Makanya, tidak ada kata terlambat untuk mulai mencintai realita- sepanjang apapun rihlah mimpi pernah ditempuh. Paling tidak Malik bin Nabi telah membuktikan itu. Tidak seperti Akkad yang miskin pengalaman patah mimpi, Benabi sudah terlatih patah mimpi hingga gagal menjadi kebal baginya. Aljazair-negerinya- telah berkali- kali mematahkan mimpinya. Makanya di sela jendela, saat kapalnya beranjak meninggalkan Aljazair menuju Perancis, Benabi latah menyebut tanah airnya itu sebagai negeri durhaka.
Ternyata sesampainya di Perancis, kondisinya tidak jauh berbeda. Benabi Sempat hampir terjerumus dalam benci, ketika keinginannya mengeyam pendidikan tinggi di Oriental Institut Perancis harus pupus tanpa kejelasan. Namun, karena terlatih patah mimpi, ia jadi belajar untuk mencintai realita, kemudian menggembangkan filosofinya. Ia terima ketidakberdayaannya mewujudkan cita- citanya, mencari kembali arah- arah baru, hingga berhasil menemukan dirinya.
Masuk ke salah satu Institut Tekhnik Elektro di Paris, Benabi mencoba peruntungan. Awalnya setengah hati belajar, sudah barang tentu, cita-citanya memang dari awal ingin menjadi pemikir, tak pernah terbayang kelak menjadi teknokrat. Namun urung disangka, ternyata ia malah jatuh hati dengan sekolahnya itu.
Setelah meresapi lebih lanjut hikmah keberadaannya di sana, ia malah merasa beruntung bisa bersentuhan langsung dengan kunci kemajuan peradaban Barat.
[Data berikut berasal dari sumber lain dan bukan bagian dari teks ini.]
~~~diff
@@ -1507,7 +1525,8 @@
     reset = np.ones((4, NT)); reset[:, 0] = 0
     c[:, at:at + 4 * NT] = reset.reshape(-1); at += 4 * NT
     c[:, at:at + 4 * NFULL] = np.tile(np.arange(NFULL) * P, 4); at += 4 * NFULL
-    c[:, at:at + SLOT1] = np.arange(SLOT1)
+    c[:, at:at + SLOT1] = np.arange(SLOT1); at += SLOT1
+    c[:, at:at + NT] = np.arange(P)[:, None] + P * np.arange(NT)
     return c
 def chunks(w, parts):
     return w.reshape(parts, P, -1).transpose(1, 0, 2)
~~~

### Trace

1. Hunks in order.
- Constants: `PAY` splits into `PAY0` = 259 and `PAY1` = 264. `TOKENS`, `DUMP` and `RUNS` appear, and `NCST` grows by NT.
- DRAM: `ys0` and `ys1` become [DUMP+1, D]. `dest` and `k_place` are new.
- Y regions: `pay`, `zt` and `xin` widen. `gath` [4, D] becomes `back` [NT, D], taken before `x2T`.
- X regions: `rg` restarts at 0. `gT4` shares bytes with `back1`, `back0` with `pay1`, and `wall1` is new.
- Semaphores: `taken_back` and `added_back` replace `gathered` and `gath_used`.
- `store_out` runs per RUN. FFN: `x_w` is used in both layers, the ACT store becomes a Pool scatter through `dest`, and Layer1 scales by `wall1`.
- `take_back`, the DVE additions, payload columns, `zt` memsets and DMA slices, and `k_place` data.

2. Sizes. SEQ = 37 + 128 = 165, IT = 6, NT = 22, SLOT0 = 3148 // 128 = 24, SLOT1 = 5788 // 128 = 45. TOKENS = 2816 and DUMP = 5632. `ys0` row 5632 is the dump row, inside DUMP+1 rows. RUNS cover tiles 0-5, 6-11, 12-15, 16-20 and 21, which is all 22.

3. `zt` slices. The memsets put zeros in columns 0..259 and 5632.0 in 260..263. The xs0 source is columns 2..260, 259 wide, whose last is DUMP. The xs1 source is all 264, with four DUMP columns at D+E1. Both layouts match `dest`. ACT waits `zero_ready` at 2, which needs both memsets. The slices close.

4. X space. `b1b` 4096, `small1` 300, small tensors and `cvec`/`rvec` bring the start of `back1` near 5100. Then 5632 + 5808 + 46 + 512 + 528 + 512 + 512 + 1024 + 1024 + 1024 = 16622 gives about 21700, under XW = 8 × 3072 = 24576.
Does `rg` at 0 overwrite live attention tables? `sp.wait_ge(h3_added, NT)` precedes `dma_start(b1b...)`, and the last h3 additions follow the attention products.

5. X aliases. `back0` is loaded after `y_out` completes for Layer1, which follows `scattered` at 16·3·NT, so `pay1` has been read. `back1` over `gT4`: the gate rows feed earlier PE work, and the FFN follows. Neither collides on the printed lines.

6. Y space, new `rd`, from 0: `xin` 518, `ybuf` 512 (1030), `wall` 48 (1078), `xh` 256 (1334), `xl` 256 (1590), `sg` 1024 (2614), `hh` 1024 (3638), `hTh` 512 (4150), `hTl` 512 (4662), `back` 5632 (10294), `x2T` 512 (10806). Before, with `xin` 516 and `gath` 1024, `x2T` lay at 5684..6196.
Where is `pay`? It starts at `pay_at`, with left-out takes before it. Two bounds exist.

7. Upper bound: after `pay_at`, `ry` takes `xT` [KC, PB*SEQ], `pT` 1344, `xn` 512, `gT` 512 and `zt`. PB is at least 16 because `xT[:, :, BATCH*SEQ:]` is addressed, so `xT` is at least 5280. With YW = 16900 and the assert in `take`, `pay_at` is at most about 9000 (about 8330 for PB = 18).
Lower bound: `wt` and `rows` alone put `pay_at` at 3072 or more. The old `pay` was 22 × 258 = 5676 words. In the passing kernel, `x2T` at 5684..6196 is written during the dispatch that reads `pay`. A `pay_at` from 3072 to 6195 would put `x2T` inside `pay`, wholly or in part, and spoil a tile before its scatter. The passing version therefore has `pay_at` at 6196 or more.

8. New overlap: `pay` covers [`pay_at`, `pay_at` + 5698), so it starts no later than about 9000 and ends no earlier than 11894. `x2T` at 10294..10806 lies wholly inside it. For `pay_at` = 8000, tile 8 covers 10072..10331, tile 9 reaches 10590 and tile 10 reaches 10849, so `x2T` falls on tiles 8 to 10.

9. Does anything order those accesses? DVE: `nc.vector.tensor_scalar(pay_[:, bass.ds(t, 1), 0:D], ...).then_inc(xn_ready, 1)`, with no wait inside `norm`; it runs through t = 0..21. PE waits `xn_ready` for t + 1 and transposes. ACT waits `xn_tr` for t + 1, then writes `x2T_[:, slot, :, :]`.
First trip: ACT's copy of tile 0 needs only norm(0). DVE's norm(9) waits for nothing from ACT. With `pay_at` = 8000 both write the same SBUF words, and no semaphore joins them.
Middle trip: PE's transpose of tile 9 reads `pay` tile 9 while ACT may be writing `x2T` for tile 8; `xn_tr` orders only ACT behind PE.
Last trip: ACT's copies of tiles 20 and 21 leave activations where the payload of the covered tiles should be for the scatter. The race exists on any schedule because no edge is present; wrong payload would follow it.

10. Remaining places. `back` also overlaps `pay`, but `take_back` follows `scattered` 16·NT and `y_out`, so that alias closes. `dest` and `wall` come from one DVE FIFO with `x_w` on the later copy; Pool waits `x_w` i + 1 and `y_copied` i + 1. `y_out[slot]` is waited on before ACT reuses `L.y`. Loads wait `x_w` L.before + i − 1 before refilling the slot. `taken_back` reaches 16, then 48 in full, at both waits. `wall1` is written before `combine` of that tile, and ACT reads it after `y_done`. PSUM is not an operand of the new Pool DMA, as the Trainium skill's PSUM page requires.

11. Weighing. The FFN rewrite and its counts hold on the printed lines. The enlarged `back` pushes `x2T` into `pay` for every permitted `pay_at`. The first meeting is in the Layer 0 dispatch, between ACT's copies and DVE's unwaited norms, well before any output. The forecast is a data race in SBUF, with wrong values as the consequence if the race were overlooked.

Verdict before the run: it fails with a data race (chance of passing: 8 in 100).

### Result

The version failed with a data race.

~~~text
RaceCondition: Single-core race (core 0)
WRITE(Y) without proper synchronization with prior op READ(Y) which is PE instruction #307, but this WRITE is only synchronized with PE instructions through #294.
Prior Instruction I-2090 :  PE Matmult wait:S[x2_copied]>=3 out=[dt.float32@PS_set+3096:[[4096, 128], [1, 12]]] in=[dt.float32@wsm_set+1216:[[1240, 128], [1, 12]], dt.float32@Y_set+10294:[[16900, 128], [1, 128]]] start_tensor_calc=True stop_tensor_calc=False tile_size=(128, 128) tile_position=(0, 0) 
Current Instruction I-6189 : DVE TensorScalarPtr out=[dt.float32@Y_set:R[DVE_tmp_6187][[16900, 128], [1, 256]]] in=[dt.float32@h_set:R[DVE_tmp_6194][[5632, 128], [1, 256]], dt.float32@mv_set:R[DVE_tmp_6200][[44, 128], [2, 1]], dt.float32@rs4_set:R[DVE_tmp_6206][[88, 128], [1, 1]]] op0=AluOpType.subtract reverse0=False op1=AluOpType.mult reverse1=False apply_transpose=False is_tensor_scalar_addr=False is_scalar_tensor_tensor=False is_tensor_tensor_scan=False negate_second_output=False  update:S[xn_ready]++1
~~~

Bahkan, saat di bengkel, kata Benabi, ia merasa menemukan sisi lain dari Islam yang tidak pernah ia temukan sebelumnya. Baginya bengkel merupakan masjid baru- tempatnya beribadah menuntut ilmu.
Dengan belajar Tekhnik, Malik bin Nabi malah banyak menemukan inspirasi mematenkan sistematika logis kebangkitan peradaban Islam dalam teori- teorinya. Dengan mudahnya ia mengawinkan teori- teori Fisika ke sebentuk nasehat kepada du'at umat. kata Benabi di sela ta'limnya bersama para pemuda mensyarah materi perubahan energi:
"Sesungguhnya kewajiban seorang muslim terhadap masyarakatnya itu seperti sebuah Transducer (alat pengubah energi) yang dapat mengubah energi terpendam dalam Al- Qur'an kemudian menyalurkannya dalam jiwa setiap orang, juga masyarakat."[iii]
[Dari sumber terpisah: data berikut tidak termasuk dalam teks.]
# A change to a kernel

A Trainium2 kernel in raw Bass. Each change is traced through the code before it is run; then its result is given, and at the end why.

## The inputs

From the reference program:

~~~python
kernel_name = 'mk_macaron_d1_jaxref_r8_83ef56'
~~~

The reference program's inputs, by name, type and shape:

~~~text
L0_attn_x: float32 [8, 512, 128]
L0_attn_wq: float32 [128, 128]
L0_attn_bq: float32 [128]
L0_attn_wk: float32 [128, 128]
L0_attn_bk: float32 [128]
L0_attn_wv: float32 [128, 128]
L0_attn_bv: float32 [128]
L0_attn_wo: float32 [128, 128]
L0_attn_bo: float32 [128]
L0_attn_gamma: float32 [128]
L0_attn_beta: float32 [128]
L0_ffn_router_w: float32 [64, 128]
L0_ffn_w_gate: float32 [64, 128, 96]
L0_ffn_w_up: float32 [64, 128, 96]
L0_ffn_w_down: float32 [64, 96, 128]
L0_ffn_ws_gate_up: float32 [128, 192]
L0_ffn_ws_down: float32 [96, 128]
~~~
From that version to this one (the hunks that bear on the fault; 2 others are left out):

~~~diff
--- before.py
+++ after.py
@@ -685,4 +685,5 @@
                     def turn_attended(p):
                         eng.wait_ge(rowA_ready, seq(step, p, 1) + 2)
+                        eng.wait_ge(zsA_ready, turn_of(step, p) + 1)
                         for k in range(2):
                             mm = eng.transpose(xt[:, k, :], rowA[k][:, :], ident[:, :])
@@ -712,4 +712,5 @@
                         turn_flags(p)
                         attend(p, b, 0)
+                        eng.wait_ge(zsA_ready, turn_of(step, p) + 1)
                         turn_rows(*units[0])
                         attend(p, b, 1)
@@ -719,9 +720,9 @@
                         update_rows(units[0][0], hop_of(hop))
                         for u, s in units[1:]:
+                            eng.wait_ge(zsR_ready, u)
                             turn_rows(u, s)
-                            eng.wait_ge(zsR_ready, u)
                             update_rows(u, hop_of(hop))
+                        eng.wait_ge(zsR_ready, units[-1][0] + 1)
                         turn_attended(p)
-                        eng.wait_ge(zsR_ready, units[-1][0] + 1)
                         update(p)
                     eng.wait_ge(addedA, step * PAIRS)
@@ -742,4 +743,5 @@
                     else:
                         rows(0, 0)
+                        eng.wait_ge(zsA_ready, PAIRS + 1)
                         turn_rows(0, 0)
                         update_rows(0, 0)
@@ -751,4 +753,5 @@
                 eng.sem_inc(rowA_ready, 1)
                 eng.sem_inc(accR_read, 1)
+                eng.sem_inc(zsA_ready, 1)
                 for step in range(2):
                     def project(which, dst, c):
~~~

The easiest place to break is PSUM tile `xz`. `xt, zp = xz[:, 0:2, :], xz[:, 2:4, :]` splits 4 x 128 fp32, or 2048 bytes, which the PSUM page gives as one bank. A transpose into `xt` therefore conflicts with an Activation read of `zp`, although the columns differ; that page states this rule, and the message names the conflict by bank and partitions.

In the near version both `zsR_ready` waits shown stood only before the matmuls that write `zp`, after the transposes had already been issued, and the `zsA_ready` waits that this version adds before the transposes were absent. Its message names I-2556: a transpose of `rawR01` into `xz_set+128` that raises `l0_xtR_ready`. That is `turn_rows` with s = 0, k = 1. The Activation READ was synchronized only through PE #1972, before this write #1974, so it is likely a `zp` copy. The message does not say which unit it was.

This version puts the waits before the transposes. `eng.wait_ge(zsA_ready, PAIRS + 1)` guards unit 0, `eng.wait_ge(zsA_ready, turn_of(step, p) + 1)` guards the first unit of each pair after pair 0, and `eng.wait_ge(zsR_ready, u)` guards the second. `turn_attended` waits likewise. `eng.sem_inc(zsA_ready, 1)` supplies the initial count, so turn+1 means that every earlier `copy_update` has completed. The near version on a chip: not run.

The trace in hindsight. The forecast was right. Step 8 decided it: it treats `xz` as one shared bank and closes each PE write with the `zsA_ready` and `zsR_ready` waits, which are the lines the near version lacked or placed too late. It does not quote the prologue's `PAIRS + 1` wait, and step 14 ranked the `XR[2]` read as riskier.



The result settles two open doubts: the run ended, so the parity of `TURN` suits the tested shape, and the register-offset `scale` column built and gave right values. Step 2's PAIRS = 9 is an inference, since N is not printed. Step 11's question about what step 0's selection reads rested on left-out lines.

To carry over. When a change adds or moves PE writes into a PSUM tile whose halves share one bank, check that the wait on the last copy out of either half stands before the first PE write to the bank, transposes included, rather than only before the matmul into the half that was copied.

Kegagalan menjadi tidak berarti bagi mereka yang sudah terlatih patah mimpi. Mimpi adalah filosofi. Filosofi adalah perjalanan. Perjalanan tidak selamanya tentang menyusuri indahnya sunset di bibir pantai. Kadang ada kemacetan yang memanggang emosi, sesama pengemudi yang tidak sabaran, bising bunyi klakson segala transportasi. Perjalanan pemimpi, tidak pernah semudah membalik telapak tangan. Â Â
Bagi mereka yang telah terlatih patah mimpi, kebenaran dan kebatilan, kegagalan dan keberhasilan, susah dan senang, semuanya seperti benang hitam dan putih yang jadi satu jalinan. Bagi mereka, itu semua menjadi ihwal yang biasa. Dualisme itu diciptakan agar manusia meyakini, bahwa segalanya tercipta berpasang- pasangan, namun Yang Esa tetaplah Tuhan. Dengan keyakinan itulah pemimpi dapat sepenuh hati mencintai realita perjalanannya, kemudian berhenti untuk memupuk filosofinya.
Jalan pulang bagi pemimpi memang tidaklah pernah ada, namun waktu untuk berhenti selalu ada pasti. Ada kalanya para petualang mimpi itu di suatu titik harus berhenti. Ketika tempat berteduh dirasa nyaman sesuai diri, segala destinasi mimpi tidaklah lagi berarti. Mulailah menaruh hati pada realita, sesuaikan filosofi pribadi dengannya. Waktunya menetap, memupuk filosofi, jangan terus berjalan, ada waktunya pemimpi berhenti. Kata Syed Naquib al- Attas: "hati- hati dengan pengembaraan tanpa henti."